▸ Work instructions: Please take the lines from the one holding "PsumBankConflict: PSUM bank" through the one holding "Prior Instruction I-1358" in the data below and copy them exactly.

----- Data provided

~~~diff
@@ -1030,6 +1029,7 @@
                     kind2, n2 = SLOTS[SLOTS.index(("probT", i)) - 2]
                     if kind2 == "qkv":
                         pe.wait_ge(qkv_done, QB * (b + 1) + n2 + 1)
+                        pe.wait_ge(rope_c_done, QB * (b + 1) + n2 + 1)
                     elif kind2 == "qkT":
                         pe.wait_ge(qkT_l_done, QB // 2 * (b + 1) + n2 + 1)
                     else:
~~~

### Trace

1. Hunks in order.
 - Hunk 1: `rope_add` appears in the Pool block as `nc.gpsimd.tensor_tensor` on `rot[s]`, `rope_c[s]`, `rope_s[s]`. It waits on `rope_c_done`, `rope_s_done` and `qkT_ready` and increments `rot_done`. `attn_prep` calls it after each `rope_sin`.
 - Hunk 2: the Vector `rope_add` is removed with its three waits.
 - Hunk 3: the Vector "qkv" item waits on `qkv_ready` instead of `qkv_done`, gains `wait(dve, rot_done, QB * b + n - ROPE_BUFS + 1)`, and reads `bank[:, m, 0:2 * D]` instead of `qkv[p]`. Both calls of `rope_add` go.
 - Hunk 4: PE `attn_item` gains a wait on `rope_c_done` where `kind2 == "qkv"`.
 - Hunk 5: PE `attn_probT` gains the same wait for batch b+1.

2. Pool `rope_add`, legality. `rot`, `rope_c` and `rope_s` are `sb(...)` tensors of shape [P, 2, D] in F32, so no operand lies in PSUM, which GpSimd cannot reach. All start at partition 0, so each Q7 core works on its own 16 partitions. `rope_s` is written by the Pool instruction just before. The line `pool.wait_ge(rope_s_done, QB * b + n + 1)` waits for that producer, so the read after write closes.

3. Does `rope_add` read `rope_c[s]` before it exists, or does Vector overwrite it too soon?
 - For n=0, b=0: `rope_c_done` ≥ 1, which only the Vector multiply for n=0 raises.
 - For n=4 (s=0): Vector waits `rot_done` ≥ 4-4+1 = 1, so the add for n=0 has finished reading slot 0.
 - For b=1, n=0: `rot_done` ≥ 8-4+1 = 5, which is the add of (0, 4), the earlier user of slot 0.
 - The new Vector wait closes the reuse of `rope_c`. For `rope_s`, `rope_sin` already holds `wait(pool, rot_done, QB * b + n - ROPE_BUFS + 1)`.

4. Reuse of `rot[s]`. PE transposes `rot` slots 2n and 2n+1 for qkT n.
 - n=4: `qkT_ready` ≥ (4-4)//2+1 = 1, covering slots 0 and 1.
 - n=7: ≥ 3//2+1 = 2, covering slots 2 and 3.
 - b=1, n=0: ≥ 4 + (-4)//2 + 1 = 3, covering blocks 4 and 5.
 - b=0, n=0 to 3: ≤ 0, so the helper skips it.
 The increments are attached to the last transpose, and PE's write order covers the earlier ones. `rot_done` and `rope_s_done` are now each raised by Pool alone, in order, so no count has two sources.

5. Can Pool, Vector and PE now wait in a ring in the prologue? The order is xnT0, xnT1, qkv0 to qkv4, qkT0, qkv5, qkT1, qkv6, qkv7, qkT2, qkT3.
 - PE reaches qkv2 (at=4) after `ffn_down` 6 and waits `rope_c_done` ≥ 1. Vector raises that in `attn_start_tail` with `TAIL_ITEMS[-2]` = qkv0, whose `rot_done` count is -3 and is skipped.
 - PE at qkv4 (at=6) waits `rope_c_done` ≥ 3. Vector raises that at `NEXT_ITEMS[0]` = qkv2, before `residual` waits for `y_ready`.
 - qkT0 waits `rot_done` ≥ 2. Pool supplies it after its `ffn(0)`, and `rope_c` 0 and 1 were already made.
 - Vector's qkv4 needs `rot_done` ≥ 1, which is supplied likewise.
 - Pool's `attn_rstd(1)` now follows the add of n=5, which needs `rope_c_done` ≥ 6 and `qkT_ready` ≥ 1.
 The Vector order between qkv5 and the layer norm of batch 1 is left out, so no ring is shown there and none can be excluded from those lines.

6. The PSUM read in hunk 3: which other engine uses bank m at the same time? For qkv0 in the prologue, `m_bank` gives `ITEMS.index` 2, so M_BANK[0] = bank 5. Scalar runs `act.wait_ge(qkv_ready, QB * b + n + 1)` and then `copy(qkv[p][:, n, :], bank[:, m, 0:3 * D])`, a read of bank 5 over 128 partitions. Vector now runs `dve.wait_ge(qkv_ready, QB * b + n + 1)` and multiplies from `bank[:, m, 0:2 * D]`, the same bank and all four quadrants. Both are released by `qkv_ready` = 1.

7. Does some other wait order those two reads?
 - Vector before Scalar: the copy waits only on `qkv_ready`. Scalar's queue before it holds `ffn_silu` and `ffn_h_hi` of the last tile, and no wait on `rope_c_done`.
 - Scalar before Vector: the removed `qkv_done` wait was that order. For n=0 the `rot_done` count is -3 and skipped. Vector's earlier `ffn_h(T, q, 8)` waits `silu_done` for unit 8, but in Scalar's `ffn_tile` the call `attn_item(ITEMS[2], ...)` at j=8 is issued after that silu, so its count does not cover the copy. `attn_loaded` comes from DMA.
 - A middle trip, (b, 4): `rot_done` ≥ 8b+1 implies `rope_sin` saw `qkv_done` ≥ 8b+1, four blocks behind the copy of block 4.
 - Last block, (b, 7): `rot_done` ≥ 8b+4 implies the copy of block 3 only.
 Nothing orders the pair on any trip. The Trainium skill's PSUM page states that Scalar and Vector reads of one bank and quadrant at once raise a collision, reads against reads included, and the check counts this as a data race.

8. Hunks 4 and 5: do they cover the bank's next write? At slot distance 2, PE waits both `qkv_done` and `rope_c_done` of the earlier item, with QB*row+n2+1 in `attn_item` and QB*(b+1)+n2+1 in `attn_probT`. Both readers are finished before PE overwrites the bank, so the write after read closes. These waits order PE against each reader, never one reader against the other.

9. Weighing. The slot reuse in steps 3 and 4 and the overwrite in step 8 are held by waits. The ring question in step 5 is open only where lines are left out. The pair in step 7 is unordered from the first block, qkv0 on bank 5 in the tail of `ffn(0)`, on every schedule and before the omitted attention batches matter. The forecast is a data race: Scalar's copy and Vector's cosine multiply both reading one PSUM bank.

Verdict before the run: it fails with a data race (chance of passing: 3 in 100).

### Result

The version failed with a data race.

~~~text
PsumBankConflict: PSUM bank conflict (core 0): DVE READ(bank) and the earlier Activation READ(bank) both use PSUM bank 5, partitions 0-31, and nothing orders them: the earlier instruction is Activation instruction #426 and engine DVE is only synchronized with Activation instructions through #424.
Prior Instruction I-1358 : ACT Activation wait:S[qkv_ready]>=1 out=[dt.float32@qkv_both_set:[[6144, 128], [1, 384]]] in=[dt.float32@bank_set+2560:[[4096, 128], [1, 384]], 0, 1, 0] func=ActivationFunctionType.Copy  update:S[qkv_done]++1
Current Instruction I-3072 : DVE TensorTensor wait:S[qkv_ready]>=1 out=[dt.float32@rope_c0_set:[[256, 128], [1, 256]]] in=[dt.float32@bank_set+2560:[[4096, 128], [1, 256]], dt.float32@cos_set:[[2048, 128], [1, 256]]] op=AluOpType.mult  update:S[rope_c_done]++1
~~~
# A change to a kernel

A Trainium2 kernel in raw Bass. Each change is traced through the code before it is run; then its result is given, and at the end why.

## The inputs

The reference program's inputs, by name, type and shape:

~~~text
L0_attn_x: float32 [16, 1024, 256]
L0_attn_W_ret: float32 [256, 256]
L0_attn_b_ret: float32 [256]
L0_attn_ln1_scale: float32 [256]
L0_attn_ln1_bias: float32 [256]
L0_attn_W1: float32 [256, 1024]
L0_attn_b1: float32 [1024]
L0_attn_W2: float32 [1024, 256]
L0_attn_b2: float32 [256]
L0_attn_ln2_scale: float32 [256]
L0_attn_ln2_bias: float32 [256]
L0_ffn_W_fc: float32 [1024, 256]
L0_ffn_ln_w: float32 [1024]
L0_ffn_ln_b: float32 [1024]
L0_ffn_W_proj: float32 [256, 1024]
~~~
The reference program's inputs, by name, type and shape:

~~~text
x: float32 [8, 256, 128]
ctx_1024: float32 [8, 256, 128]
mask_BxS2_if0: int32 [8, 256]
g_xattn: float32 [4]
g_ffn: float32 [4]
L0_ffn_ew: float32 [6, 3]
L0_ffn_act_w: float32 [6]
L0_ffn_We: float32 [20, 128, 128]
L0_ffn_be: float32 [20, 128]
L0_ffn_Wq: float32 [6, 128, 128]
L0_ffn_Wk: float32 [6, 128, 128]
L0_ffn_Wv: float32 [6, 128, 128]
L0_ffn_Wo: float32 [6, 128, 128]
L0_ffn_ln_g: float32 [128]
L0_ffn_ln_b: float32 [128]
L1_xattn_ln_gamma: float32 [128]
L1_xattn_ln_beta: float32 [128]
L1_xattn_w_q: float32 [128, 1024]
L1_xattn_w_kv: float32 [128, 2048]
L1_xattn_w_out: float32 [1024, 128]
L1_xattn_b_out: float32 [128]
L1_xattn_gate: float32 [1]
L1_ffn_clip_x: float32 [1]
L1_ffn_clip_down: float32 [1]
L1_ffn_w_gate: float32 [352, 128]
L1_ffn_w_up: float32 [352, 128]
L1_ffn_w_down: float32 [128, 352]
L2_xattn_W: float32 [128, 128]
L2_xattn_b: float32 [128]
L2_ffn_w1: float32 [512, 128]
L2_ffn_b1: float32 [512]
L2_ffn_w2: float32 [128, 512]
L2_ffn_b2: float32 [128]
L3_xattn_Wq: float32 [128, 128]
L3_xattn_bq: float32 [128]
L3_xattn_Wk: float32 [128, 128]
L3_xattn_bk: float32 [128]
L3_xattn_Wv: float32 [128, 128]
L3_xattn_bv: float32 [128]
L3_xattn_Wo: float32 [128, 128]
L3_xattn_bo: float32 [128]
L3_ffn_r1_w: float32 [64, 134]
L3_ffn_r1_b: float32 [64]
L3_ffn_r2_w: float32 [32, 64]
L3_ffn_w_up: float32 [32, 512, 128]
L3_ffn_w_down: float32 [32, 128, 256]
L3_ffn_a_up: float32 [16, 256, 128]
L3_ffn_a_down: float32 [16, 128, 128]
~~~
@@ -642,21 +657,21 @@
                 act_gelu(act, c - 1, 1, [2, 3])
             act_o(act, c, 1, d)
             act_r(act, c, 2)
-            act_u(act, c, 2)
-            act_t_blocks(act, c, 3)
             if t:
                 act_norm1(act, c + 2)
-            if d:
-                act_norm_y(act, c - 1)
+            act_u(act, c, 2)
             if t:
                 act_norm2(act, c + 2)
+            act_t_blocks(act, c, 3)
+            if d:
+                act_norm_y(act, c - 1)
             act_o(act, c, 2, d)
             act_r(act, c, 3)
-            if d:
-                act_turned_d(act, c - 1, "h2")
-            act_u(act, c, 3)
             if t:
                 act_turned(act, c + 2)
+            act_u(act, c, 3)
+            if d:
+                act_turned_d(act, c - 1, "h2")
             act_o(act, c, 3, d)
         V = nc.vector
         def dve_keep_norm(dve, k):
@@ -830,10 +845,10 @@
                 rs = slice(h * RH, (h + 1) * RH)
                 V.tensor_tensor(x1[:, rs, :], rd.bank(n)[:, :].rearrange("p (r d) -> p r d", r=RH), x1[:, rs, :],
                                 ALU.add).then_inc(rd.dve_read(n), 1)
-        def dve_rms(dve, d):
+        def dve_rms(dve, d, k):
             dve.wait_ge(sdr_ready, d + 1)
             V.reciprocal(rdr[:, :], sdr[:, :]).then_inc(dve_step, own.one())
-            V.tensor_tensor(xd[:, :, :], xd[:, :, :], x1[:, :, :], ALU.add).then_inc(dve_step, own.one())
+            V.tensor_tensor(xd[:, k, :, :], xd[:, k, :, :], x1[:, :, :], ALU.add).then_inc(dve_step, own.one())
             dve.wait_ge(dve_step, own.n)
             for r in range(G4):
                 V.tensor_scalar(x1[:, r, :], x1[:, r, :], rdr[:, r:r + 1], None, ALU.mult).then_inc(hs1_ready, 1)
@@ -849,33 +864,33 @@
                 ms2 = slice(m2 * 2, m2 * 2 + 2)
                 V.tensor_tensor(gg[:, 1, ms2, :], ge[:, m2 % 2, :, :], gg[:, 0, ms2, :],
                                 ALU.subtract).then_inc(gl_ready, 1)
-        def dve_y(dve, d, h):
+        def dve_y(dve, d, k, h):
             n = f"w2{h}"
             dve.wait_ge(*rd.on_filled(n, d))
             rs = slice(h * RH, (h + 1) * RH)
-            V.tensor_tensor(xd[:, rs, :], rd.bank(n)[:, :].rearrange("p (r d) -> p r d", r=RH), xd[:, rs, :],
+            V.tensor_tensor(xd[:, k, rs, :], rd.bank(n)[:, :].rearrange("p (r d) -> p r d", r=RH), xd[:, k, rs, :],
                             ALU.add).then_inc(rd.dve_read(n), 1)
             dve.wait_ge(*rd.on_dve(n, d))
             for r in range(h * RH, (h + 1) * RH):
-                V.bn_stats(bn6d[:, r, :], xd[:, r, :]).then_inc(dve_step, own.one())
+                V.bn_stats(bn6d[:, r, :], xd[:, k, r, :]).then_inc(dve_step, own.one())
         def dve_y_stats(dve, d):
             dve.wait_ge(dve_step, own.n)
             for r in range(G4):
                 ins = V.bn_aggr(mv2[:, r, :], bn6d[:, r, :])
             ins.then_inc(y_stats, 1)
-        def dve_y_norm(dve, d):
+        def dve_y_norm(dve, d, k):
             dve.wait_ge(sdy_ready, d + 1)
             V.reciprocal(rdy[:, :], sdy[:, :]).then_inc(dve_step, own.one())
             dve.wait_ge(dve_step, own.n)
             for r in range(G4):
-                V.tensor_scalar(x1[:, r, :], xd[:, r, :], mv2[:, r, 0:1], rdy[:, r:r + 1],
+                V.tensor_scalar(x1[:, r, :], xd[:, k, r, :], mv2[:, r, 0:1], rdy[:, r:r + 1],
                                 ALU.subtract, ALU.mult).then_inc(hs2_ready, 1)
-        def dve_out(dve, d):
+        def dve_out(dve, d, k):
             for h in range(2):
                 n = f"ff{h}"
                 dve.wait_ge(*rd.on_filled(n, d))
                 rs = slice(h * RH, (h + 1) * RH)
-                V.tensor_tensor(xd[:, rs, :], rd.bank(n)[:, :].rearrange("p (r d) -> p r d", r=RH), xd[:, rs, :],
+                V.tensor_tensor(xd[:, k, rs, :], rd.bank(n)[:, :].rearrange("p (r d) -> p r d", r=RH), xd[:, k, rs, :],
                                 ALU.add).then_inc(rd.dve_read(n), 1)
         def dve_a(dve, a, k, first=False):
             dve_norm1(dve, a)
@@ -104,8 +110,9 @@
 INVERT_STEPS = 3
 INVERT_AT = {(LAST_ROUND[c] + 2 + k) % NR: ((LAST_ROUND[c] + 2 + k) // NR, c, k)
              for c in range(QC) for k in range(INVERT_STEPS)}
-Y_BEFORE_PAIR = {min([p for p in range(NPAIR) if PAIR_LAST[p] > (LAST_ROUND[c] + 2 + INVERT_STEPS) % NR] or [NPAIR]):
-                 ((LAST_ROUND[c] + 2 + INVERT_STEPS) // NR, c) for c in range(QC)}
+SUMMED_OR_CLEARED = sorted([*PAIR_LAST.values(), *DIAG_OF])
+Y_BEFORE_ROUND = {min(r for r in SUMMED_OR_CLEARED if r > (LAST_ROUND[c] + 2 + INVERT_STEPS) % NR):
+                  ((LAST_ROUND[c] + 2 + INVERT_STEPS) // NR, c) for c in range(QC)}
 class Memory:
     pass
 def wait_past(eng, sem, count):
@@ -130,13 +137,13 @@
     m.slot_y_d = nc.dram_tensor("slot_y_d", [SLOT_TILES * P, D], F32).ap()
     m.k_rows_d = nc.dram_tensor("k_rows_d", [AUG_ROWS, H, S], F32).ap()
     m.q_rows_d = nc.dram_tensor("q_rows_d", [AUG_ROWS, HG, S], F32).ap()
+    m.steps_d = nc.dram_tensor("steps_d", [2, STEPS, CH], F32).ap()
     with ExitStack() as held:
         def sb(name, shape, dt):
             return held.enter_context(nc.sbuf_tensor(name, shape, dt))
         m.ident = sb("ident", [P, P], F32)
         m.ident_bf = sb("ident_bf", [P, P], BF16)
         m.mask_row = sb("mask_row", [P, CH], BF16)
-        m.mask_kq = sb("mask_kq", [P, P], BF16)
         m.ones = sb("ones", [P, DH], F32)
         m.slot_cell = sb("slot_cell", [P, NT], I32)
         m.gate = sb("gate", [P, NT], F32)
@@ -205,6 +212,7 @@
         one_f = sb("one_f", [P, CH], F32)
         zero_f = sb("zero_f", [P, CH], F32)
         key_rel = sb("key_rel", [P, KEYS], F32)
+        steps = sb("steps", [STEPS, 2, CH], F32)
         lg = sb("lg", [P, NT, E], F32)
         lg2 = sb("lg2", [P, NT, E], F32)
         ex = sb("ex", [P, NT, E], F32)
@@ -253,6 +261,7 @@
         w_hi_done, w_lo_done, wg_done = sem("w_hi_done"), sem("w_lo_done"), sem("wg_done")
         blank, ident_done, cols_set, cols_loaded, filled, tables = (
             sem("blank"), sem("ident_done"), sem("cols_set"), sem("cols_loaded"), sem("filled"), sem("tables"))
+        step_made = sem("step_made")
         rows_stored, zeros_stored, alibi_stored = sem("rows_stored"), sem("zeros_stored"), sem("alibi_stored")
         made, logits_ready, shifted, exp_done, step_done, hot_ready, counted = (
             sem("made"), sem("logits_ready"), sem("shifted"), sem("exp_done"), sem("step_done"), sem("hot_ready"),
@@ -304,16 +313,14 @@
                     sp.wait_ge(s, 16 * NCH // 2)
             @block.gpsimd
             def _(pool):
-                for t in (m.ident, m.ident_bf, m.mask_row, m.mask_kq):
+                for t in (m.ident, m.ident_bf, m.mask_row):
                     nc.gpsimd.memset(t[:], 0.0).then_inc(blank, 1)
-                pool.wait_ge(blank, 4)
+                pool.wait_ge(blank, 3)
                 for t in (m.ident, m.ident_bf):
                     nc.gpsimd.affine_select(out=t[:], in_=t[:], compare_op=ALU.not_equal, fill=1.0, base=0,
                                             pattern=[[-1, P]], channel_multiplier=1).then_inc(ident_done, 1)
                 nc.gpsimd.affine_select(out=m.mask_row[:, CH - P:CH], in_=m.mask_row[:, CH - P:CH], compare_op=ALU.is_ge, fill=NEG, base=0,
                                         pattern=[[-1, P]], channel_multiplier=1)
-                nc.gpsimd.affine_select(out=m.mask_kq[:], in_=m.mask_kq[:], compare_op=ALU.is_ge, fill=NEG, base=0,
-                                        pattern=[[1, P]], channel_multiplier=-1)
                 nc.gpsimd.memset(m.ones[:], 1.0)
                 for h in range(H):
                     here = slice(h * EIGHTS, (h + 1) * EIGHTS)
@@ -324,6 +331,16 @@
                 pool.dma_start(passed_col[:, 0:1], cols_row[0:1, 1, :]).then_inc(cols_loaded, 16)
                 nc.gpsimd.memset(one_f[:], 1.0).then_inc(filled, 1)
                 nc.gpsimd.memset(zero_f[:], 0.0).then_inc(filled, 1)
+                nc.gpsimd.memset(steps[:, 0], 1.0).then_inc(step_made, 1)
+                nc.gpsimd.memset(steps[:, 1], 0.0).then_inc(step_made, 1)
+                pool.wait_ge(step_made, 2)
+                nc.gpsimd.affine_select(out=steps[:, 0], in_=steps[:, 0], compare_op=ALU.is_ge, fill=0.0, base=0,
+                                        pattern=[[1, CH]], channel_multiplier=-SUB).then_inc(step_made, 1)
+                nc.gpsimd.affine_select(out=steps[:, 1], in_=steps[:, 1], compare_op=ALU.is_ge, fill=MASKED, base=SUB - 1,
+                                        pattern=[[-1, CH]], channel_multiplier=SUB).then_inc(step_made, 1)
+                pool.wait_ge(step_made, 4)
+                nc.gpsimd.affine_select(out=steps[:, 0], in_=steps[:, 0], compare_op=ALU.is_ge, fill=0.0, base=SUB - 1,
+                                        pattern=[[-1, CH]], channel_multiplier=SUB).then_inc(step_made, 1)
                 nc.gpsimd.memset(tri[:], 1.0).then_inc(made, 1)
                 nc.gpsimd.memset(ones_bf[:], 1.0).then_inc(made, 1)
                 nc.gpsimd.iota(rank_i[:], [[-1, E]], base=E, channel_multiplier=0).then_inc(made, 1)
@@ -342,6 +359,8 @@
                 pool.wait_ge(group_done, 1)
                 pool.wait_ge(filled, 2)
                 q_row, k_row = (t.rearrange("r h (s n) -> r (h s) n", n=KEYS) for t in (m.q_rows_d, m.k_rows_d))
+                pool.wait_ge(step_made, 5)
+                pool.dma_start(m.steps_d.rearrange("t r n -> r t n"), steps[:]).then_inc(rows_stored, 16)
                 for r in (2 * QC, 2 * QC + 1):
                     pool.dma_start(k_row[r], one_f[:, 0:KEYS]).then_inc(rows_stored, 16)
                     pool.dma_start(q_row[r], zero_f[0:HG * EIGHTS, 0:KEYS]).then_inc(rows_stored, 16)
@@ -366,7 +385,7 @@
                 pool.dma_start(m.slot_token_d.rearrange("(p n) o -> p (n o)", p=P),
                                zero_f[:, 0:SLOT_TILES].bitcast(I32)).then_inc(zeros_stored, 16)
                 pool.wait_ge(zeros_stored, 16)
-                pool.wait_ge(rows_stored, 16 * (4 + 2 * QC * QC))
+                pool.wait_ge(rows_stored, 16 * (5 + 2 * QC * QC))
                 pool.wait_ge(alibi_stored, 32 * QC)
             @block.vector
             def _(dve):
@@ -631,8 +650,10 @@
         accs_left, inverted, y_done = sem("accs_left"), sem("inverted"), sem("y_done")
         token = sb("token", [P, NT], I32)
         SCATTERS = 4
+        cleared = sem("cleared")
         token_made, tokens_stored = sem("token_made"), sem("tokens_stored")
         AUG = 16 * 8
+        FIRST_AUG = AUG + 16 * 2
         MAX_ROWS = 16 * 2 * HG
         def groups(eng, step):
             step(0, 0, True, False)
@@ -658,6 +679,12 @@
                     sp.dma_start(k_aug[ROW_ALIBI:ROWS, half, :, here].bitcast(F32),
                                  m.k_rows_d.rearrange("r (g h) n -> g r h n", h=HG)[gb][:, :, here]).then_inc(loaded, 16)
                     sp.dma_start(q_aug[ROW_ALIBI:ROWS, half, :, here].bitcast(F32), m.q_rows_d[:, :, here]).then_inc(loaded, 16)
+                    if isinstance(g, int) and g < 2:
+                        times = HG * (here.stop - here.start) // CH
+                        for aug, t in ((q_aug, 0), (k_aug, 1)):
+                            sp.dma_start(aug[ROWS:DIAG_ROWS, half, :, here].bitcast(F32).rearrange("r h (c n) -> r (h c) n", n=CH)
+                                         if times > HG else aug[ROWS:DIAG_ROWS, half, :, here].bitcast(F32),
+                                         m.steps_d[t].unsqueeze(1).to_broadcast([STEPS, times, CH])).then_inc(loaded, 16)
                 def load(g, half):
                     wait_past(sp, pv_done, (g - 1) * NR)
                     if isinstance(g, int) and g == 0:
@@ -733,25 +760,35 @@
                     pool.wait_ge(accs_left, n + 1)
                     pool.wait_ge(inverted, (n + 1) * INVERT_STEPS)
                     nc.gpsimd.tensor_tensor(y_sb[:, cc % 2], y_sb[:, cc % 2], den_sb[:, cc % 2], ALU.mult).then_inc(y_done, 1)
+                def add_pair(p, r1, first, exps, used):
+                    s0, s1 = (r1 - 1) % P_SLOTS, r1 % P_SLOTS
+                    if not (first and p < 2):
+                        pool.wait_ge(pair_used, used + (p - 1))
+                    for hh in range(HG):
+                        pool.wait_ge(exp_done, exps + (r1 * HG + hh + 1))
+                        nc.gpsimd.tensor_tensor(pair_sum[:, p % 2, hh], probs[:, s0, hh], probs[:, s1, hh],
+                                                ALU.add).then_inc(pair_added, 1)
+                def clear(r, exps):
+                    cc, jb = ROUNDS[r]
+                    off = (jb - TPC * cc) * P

----------

▸ Solution below:
PsumBankConflict: PSUM bank conflict (core 0): DVE READ(bank) and the earlier Activation READ(bank) both use PSUM bank 5, partitions 0-31, and nothing orders them: the earlier instruction is Activation instruction #426 and engine DVE is only synchronized with Activation instructions through #424.
Prior Instruction I-1358 : ACT Activation wait:S[qkv_ready]>=1 out=[dt.float32@qkv_both_set:[[6144, 128], [1, 384]]] in=[dt.float32@bank_set+2560:[[4096, 128], [1, 384]], 0, 1, 0] func=ActivationFunctionType.Copy  update:S[qkv_done]++1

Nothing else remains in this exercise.